The product is tested by a state chemist for nutrient levels and pathogens, and sold in bags and bulk–even spread on customers’ pastures for them. Ann is glad to make use of the manure which might otherwise be stockpiled, leaking pathogens and nutrients into ground water.
Beyond making their livelihood in sustainable agriculture, the Bells are adding their voices to the chorus of many more voices for the land throughout the nation. Between Cecil, Ann and Mac, Elmwood Stock Farm is or has been represented in the leadership of Southern Sustainable Agriculture Working Group, American Pasture Poultry Association, Partners for Family Farms, Organic Farming Research Foundation, Southern Sustainable Agriculture Research and Education, and locally with Kentucky Sustainable Agriculture Community and Kentucky Horticulture Council.

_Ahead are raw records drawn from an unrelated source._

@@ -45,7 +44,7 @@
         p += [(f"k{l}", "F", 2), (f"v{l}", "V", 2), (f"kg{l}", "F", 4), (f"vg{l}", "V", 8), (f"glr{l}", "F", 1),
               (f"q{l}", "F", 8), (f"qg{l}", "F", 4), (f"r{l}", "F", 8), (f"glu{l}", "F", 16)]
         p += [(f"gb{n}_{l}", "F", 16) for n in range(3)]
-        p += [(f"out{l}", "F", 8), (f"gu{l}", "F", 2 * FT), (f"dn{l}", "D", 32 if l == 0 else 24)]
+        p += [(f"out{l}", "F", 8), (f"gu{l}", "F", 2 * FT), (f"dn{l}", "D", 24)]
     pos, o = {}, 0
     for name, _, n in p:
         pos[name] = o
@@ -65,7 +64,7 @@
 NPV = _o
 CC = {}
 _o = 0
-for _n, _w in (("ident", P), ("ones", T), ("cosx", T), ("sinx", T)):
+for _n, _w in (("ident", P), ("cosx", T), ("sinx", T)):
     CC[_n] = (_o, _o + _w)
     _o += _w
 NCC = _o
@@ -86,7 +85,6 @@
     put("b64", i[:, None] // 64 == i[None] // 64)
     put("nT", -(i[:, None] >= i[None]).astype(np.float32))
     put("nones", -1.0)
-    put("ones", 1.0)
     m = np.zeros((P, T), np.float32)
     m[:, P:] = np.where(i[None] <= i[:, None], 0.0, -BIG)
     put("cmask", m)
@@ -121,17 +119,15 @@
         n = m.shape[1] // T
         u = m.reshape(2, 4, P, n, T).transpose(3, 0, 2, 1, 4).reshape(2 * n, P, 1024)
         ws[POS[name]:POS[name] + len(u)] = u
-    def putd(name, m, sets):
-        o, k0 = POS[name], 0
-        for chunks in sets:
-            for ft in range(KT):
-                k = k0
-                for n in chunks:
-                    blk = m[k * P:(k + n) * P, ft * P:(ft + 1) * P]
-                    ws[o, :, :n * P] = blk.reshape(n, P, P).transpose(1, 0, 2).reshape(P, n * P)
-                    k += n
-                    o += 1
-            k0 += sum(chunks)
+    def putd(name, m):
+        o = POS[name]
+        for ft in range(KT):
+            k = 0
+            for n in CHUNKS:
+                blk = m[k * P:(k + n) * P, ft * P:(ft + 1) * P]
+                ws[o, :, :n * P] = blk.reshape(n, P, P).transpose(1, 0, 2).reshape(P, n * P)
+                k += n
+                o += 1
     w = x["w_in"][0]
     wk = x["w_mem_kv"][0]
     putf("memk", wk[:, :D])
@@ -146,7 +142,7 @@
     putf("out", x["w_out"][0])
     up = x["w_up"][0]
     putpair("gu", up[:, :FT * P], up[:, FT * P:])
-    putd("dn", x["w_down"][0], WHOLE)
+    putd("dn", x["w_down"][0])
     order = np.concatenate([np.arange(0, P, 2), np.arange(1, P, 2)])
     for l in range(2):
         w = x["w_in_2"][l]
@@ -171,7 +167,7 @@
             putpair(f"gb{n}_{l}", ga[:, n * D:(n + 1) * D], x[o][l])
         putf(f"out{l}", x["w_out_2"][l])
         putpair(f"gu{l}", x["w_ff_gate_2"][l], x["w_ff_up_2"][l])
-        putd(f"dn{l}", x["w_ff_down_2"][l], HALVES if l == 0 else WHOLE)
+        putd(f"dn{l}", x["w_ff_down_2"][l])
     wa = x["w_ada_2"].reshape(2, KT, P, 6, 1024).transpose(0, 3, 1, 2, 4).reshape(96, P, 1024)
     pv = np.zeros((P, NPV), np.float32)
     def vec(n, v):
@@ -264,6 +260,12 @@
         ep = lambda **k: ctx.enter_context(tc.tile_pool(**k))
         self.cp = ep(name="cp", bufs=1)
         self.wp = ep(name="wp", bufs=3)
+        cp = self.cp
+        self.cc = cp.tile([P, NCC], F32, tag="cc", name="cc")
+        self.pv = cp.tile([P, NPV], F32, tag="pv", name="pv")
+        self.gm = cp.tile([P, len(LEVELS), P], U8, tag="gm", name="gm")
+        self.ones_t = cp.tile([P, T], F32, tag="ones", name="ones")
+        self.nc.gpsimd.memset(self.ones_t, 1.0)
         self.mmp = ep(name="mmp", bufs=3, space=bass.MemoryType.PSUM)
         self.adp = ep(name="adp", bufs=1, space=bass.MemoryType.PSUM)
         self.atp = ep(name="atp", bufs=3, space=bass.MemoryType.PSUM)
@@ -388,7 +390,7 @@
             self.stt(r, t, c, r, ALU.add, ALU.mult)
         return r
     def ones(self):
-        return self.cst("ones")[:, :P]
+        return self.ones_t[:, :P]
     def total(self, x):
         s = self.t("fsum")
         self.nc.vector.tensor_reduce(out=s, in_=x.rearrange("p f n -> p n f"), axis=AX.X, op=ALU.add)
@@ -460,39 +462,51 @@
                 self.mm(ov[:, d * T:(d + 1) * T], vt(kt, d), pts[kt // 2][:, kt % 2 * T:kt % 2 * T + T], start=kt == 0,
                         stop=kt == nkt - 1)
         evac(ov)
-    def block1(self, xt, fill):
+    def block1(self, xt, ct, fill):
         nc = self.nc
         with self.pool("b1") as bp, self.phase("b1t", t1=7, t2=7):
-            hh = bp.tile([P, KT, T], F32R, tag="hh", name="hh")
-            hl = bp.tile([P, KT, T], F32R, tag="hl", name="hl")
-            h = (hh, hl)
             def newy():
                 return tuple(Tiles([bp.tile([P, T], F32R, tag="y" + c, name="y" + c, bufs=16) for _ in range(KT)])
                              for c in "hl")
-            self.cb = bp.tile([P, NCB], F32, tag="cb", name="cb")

For Mac, the benefit of civic engagement is staying informed and inspired by innovations within the sustainable agriculture movement. Furthermore, he is an activist at heart. “We’re going to be relegated to the sidelines unless we can get some critical mass of likeminded thinkers,” he said, explaining Americans need to come back to an appreciation of real food.
“You are what you eat. We lived off the land for tens of thousands of years and just in the past 50 we’ve just gotten into this processed stuff… I have the responsibility to at least give people a chance at better health by offering [healthy food].”